* [SUPPLIED MATERIAL]
:::
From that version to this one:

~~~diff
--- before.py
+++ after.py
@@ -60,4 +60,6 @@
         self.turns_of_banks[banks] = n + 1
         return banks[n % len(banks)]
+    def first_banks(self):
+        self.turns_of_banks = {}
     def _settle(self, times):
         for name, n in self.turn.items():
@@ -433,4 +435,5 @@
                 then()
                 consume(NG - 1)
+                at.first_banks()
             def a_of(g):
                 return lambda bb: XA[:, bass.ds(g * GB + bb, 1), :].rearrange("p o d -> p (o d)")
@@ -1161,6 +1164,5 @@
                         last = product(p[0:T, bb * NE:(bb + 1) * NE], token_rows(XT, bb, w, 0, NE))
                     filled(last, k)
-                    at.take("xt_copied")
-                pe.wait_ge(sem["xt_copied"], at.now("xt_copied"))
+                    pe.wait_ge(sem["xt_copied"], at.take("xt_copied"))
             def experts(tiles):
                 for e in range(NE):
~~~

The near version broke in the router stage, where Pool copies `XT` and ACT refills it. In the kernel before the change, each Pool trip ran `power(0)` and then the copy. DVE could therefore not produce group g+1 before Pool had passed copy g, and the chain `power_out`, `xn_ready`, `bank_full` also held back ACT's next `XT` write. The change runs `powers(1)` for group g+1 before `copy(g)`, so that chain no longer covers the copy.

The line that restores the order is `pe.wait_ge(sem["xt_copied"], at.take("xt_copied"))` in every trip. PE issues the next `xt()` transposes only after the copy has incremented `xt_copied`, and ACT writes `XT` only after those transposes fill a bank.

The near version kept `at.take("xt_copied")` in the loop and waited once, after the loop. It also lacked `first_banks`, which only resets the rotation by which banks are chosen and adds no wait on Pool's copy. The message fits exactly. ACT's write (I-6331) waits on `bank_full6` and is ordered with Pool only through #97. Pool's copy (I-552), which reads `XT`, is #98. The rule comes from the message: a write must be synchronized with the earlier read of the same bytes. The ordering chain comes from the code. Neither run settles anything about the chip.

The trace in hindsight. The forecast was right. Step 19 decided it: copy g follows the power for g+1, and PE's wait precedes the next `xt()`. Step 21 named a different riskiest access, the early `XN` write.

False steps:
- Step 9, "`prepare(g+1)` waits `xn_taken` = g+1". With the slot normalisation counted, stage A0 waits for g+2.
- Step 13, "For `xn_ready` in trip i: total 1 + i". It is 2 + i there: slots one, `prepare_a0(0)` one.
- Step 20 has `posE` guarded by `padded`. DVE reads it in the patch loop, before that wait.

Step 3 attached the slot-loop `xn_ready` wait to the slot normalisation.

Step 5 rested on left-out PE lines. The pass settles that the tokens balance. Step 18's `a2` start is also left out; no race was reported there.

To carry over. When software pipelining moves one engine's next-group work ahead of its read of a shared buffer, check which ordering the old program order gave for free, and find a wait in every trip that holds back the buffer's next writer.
:::
All lines of the data above that include the word "normalisation" must be shown.

- Step 9, "`prepare(g+1)` waits `xn_taken` = g+1". With the slot normalisation counted, stage A0 waits for g+2.
Step 3 attached the slot-loop `xn_ready` wait to the slot normalisation.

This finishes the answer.